The court distinguished Barclays Bank Plc v Unicredit Bank AG (formerly Bayerische Hypo-und Vereinsbank AG) [2014] EWCA Civ 302, in which the fact that the bank had only regarded its own commercial interests in refusing consent to an early termination of derivative transactions was found to be reasonable. In Unicredit, the clause required consent to be determined in a "commercially reasonable manner" and the nature of the reasonableness test was by reference to Wednesbury unreasonableness or a form of Braganzaduty, i.e. a test of rationality as opposed to the common law, reasonable person test.
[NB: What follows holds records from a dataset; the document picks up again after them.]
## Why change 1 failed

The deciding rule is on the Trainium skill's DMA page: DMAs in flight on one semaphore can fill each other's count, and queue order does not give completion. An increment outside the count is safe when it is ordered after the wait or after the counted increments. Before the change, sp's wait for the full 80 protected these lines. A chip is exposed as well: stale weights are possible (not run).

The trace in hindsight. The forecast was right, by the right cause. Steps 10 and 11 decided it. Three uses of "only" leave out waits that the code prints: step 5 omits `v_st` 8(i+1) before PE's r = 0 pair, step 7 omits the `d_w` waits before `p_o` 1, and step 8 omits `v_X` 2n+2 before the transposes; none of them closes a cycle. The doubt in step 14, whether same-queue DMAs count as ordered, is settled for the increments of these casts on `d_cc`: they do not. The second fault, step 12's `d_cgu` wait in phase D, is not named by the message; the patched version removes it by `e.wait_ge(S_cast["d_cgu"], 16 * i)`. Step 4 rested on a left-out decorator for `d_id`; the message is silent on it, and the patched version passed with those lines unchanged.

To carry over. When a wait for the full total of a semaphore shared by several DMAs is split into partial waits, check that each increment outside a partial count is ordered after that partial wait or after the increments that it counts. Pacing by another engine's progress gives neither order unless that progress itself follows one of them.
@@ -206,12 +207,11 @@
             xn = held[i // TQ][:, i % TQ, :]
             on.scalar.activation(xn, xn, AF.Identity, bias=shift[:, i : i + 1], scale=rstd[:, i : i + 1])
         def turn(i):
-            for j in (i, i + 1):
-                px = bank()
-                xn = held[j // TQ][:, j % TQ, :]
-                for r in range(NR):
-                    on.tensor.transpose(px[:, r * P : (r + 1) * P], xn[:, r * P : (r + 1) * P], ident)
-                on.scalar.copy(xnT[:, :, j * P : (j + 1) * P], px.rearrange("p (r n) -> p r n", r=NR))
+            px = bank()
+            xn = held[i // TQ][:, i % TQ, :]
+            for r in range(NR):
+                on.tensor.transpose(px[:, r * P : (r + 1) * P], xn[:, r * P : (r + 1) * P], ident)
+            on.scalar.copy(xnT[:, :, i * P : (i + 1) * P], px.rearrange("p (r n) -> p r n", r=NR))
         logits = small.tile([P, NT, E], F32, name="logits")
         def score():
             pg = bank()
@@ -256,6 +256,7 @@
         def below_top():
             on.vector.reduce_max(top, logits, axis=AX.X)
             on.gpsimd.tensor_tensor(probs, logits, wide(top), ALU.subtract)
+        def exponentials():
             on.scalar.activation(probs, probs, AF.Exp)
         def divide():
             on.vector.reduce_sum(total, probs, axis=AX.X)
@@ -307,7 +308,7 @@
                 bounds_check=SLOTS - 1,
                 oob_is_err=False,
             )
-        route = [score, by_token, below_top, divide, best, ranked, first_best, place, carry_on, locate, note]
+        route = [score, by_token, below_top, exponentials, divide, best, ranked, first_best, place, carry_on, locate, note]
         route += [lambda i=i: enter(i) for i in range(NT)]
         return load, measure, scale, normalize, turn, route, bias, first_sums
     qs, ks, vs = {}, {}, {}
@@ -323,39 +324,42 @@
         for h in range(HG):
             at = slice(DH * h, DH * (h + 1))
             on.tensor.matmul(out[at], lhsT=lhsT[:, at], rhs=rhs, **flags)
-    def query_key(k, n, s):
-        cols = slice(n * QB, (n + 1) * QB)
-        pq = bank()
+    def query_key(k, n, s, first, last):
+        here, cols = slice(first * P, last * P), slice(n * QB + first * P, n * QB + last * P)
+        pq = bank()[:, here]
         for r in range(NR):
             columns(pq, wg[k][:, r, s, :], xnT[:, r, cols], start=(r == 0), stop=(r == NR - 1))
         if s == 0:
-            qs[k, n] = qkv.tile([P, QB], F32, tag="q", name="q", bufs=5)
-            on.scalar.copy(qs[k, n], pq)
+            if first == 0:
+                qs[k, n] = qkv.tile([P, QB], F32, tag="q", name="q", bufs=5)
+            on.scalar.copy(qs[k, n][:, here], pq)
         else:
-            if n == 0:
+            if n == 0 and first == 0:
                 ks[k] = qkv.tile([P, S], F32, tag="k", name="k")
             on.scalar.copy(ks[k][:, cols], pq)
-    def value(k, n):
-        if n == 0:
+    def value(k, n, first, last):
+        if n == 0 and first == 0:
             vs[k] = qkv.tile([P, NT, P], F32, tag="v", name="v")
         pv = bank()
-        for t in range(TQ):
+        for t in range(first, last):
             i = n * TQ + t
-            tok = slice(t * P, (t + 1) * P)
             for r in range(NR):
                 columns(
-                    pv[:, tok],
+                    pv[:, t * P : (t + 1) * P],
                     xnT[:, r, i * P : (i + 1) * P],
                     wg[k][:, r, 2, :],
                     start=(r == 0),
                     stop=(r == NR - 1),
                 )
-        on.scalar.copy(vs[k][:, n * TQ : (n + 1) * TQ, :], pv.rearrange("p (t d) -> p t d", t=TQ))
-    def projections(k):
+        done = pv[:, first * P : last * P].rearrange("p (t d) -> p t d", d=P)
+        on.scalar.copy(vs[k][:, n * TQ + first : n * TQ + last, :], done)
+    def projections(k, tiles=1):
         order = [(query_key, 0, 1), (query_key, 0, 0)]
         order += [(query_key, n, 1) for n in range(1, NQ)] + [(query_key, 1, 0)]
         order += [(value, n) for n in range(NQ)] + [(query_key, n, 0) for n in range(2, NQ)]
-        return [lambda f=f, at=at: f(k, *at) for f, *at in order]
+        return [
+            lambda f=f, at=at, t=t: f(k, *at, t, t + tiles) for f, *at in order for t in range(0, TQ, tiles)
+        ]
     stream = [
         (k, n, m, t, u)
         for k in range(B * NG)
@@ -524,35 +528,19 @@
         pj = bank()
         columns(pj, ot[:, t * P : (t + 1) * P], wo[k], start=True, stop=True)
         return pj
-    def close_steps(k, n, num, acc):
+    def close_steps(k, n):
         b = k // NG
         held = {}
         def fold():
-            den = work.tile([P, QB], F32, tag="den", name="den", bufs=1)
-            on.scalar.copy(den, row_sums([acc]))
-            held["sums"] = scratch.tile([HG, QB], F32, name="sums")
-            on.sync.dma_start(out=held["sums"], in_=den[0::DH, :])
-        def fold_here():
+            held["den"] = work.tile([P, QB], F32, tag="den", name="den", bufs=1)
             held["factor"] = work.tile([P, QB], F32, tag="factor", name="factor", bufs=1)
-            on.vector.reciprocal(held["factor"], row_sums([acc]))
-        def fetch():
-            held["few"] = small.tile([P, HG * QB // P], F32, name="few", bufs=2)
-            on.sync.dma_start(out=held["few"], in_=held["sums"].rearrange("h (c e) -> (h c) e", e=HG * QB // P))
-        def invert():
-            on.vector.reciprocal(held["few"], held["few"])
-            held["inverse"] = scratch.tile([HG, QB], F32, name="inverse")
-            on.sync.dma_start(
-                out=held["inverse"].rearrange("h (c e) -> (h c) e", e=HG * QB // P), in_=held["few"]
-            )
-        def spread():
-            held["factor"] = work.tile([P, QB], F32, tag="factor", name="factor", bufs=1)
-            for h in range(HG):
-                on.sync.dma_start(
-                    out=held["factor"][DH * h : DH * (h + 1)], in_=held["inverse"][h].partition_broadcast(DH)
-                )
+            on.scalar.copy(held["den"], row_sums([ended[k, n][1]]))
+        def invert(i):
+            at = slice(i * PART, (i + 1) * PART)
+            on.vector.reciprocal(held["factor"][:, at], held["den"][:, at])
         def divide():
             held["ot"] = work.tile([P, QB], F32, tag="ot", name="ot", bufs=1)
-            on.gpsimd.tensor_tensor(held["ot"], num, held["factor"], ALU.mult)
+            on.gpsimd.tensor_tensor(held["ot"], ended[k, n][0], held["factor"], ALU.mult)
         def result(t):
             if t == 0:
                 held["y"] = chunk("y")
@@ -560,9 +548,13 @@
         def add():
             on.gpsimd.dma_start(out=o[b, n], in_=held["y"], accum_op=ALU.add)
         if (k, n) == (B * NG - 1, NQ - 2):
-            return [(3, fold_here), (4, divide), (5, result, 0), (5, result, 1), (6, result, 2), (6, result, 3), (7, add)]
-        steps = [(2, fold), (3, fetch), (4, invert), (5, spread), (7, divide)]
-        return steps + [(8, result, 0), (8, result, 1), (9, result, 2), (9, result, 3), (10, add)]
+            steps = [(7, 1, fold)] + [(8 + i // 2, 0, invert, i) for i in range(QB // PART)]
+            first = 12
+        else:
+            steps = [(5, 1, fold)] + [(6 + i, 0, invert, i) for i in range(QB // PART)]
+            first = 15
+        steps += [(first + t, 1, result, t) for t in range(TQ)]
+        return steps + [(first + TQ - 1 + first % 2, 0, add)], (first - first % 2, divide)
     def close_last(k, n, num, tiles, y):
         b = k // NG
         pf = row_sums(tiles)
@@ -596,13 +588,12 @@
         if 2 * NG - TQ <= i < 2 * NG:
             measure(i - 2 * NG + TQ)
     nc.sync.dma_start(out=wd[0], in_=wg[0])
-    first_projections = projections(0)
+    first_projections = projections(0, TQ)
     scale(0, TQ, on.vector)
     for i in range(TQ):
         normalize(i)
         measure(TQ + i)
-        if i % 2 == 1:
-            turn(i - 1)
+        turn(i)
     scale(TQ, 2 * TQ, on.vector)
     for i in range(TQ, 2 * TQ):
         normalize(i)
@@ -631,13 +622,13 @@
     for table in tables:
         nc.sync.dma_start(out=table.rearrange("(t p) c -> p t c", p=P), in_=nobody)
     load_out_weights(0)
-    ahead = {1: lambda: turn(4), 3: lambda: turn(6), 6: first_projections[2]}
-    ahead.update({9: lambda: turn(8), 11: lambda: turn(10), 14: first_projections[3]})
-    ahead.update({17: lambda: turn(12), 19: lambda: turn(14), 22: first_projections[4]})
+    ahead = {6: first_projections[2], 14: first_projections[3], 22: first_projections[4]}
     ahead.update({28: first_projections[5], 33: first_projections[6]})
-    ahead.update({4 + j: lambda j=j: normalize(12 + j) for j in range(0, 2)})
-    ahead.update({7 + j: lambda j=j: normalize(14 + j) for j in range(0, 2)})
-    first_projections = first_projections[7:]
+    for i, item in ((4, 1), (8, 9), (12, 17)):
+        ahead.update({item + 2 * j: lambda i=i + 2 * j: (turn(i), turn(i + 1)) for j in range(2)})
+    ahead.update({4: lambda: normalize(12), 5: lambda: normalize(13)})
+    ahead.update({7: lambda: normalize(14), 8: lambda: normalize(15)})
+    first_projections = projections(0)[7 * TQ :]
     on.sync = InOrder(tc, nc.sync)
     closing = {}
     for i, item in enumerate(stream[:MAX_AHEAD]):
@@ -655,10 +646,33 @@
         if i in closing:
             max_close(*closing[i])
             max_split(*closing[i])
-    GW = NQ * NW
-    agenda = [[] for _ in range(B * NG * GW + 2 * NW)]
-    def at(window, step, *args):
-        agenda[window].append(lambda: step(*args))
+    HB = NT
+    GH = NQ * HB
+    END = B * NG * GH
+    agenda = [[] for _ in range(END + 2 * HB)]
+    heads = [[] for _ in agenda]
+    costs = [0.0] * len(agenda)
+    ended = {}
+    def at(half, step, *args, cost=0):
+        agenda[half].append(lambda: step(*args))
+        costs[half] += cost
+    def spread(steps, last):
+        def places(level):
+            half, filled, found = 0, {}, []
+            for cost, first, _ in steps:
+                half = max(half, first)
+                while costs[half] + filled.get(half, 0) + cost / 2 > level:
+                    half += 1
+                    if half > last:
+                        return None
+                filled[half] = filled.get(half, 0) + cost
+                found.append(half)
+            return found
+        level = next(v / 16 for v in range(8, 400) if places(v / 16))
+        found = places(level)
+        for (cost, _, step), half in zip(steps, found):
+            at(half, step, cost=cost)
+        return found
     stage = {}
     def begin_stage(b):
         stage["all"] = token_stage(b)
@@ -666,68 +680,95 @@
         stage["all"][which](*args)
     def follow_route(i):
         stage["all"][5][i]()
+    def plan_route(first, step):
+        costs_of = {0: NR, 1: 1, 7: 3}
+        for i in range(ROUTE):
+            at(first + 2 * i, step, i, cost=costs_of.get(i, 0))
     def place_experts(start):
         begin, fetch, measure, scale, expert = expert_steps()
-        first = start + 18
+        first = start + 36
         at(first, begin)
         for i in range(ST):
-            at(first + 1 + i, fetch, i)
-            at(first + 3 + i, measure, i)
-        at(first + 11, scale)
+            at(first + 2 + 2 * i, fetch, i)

The key points of distinction made were as follows:
- In the instant case, the court saw no basis for a Wednesbury reasonableness test, given that the wording of the Clause followed the landlord and tenant-type clause (per Mount Eden, which applied a reasonable person test) and was different to the wording of the clause in Unicredit.
- Further, the court noted that the discretion considered by the Court of Appeal in Unicredit concerned the process or manner of the determination of whether to consent to the early termination, by contrast to the Clause in this case, which was about outcome.
The court noted that the Clause did not qualify or define its object or target in respect of the reasonableness of the refusal in any way, but stated it was "very hard to see why the scope of the [Clause] should go any further than a concern which [sic] the aim of permitting disposal of the [Property] at a proper price". In this context, the court held that the Bank's reasons for refusing the sale had no connection with the aim of getting a sale at a proper value at all. Although the proposed sale would have left a shortfall, the court noted that the value of the Property at the time of the Settlement Agreement was "very considerably" less than the outstanding indebtedness. As such there was no expectation at that time that a potential sale of the Property would pay off the entirety of the outstanding loan and so the position had not really changed. The court commented that, although the Bank's desire for more security was about the loan and its relationship with its debtors, that did not stop it from being a collateral purpose as the decision in Mount Eden made clear.
Accordingly, the court held that the disputed Clause should be construed so that the reasonableness of the discretion exercised by the Bank was determined by reference to whether the proposed sale was "at fair market value and at arm's length". The court did not accept that the reasonableness criteria in that context was limited to ensuring that the Bank acted in a Wednesbury reasonable or rational way in reaching its decision. Consequently, upon the facts of the case, the Bank's refusal to the sale was deemed unreasonable.